**Directions:** Copy exactly the lines of the records below, and only those lines, beginning with the line that contains "1. Hunks in order." and ending with the line that contains "- PE: values(0, 1)".

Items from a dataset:

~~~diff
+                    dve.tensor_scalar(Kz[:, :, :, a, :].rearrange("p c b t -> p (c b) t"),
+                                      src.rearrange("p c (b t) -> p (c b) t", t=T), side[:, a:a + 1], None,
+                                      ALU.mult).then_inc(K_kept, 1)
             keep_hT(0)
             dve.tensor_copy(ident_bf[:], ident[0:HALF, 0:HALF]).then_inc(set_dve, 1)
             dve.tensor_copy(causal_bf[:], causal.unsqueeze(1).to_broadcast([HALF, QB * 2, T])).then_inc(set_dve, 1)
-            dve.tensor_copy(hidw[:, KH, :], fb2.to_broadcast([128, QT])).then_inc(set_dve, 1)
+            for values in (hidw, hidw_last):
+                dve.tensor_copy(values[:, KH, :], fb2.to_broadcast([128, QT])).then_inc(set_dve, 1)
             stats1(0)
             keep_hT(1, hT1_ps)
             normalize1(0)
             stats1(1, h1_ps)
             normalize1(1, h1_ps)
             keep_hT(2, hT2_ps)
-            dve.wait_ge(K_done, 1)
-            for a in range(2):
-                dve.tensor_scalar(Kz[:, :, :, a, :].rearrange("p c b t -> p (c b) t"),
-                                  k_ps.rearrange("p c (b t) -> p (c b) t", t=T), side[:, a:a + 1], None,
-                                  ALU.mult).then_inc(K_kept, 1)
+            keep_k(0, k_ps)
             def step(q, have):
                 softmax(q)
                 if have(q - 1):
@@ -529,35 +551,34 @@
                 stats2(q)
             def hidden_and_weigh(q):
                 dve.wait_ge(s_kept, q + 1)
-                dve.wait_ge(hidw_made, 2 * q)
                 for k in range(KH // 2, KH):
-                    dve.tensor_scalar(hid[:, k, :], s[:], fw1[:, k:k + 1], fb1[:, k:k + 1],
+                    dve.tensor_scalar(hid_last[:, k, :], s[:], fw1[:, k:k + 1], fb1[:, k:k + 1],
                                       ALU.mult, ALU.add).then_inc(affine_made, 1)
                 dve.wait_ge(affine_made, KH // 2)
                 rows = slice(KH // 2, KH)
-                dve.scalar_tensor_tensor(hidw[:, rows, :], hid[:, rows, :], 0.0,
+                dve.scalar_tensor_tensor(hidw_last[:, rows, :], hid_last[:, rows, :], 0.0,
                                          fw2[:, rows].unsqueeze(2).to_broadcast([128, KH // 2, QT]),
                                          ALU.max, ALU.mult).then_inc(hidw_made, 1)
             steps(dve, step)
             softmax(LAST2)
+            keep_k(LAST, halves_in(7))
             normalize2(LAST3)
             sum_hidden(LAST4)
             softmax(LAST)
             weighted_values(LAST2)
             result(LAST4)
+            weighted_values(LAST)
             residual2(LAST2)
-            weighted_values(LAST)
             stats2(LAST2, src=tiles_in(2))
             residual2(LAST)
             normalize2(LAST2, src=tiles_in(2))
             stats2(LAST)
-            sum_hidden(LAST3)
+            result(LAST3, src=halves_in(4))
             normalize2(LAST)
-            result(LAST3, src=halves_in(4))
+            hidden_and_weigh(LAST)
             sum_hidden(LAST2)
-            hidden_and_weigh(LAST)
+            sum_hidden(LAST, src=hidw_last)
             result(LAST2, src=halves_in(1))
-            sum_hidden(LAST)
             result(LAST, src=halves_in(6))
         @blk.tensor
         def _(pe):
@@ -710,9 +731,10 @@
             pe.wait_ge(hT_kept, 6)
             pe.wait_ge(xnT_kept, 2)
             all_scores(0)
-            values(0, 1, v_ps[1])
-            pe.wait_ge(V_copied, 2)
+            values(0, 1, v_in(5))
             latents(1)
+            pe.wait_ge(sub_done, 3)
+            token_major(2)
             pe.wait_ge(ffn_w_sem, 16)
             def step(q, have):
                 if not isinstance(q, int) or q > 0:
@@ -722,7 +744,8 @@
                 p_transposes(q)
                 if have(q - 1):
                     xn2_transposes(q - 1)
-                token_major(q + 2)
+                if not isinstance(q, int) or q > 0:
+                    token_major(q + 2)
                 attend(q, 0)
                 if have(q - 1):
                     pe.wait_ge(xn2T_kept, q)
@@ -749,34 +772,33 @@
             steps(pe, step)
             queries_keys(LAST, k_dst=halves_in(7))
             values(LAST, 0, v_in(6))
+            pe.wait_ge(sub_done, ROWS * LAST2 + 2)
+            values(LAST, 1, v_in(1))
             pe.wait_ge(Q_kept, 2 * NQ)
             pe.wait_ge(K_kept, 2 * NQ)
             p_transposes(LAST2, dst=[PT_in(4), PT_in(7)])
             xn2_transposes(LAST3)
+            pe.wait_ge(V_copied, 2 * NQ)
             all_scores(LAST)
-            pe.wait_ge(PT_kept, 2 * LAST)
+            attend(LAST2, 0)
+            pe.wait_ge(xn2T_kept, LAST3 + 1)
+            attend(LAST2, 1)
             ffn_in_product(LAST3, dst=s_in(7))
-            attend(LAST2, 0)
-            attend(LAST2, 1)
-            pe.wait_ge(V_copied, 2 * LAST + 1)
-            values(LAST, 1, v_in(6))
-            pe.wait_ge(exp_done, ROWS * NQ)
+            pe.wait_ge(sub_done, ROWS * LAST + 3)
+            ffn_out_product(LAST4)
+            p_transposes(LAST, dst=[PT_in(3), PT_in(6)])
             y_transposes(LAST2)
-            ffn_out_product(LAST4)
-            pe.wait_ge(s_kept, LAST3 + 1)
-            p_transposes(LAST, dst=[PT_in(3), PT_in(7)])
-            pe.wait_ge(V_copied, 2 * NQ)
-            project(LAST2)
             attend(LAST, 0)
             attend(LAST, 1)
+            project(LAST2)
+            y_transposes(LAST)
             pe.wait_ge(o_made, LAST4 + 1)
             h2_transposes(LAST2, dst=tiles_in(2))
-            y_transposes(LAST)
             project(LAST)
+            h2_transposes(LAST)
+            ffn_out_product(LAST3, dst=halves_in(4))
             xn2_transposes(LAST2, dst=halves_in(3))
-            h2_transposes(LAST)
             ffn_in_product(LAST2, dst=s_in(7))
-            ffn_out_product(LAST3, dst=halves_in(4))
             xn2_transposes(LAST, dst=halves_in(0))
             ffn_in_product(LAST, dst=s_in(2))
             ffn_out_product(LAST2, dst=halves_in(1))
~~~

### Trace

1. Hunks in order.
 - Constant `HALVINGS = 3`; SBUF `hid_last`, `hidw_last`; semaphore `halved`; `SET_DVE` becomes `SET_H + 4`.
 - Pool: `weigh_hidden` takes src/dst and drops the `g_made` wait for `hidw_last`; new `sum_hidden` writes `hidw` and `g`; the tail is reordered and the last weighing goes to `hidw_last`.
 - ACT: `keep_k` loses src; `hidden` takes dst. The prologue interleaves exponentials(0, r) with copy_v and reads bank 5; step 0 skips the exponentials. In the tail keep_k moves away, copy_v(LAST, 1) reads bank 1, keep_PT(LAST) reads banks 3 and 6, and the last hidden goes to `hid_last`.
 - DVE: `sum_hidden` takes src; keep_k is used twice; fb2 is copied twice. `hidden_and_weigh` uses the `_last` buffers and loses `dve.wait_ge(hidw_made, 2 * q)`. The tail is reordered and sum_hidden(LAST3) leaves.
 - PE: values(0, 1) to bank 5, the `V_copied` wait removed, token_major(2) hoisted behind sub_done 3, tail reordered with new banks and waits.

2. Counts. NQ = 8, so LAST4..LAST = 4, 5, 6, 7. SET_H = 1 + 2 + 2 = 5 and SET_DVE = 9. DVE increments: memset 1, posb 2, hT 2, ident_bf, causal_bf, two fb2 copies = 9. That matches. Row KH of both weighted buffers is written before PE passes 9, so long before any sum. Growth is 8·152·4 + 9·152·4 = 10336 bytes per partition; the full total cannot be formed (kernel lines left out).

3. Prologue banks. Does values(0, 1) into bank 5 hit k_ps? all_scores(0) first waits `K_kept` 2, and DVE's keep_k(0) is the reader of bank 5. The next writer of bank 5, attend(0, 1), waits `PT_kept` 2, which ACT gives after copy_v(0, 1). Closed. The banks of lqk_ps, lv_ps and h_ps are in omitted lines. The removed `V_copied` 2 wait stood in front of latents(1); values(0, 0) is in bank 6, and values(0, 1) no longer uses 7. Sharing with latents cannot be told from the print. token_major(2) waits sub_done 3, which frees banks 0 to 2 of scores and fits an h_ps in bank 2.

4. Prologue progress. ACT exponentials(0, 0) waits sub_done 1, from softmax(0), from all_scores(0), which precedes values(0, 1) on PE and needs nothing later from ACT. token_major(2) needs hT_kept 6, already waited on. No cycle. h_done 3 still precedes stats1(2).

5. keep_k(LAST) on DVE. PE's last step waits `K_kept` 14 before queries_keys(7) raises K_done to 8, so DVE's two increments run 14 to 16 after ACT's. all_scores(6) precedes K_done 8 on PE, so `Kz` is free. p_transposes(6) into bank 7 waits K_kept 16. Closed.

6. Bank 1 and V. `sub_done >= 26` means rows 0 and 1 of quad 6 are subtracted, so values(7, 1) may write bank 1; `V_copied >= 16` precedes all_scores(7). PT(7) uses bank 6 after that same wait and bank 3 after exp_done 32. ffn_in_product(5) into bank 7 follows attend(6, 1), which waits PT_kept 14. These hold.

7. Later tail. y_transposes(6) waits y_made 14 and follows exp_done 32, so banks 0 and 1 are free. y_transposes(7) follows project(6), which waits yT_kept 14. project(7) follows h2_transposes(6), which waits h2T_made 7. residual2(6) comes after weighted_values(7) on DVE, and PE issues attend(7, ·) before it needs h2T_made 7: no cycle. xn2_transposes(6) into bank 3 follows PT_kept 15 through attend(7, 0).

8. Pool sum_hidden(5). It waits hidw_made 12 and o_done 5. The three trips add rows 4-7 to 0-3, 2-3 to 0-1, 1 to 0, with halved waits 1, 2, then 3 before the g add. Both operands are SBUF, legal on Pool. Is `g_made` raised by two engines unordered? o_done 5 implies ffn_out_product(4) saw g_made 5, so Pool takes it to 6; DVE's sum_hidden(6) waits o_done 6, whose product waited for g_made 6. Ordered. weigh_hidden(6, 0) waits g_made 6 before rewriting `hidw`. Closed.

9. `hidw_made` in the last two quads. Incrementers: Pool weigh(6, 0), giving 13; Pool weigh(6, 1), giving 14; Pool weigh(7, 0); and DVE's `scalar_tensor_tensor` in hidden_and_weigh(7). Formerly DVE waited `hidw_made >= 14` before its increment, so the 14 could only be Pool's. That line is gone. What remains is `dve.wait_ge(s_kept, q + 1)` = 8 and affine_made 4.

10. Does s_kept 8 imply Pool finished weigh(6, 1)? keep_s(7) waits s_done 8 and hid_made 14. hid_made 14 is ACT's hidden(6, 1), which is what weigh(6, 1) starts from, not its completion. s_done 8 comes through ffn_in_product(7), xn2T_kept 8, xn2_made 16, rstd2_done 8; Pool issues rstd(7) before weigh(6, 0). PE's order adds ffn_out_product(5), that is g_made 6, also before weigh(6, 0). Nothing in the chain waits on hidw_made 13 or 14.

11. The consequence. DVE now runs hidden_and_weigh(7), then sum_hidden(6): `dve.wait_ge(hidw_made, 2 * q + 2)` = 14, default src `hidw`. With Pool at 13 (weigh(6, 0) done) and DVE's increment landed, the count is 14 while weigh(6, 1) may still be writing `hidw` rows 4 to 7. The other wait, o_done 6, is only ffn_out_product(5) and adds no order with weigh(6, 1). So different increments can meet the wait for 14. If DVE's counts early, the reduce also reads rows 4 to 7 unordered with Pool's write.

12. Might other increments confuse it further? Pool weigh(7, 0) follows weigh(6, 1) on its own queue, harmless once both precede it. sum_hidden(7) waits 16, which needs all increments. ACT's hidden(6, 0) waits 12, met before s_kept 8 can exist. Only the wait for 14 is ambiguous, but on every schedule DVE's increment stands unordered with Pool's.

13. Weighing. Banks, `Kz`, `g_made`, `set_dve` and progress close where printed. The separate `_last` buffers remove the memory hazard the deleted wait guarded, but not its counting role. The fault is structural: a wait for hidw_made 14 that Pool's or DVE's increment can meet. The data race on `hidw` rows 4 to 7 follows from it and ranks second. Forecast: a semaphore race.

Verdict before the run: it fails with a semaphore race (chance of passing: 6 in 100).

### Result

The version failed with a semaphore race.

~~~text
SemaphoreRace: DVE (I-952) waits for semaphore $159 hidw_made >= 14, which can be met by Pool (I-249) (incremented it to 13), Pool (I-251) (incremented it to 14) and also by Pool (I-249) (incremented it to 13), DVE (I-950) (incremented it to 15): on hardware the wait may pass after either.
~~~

**Problem solution:**
1. Hunks in order.
 - Constant `HALVINGS = 3`; SBUF `hid_last`, `hidw_last`; semaphore `halved`; `SET_DVE` becomes `SET_H + 4`.
 - Pool: `weigh_hidden` takes src/dst and drops the `g_made` wait for `hidw_last`; new `sum_hidden` writes `hidw` and `g`; the tail is reordered and the last weighing goes to `hidw_last`.
 - ACT: `keep_k` loses src; `hidden` takes dst. The prologue interleaves exponentials(0, r) with copy_v and reads bank 5; step 0 skips the exponentials. In the tail keep_k moves away, copy_v(LAST, 1) reads bank 1, keep_PT(LAST) reads banks 3 and 6, and the last hidden goes to `hid_last`.
 - DVE: `sum_hidden` takes src; keep_k is used twice; fb2 is copied twice. `hidden_and_weigh` uses the `_last` buffers and loses `dve.wait_ge(hidw_made, 2 * q)`. The tail is reordered and sum_hidden(LAST3) leaves.
 - PE: values(0, 1) to bank 5, the `V_copied` wait removed, token_major(2) hoisted behind sub_done 3, tail reordered with new banks and waits.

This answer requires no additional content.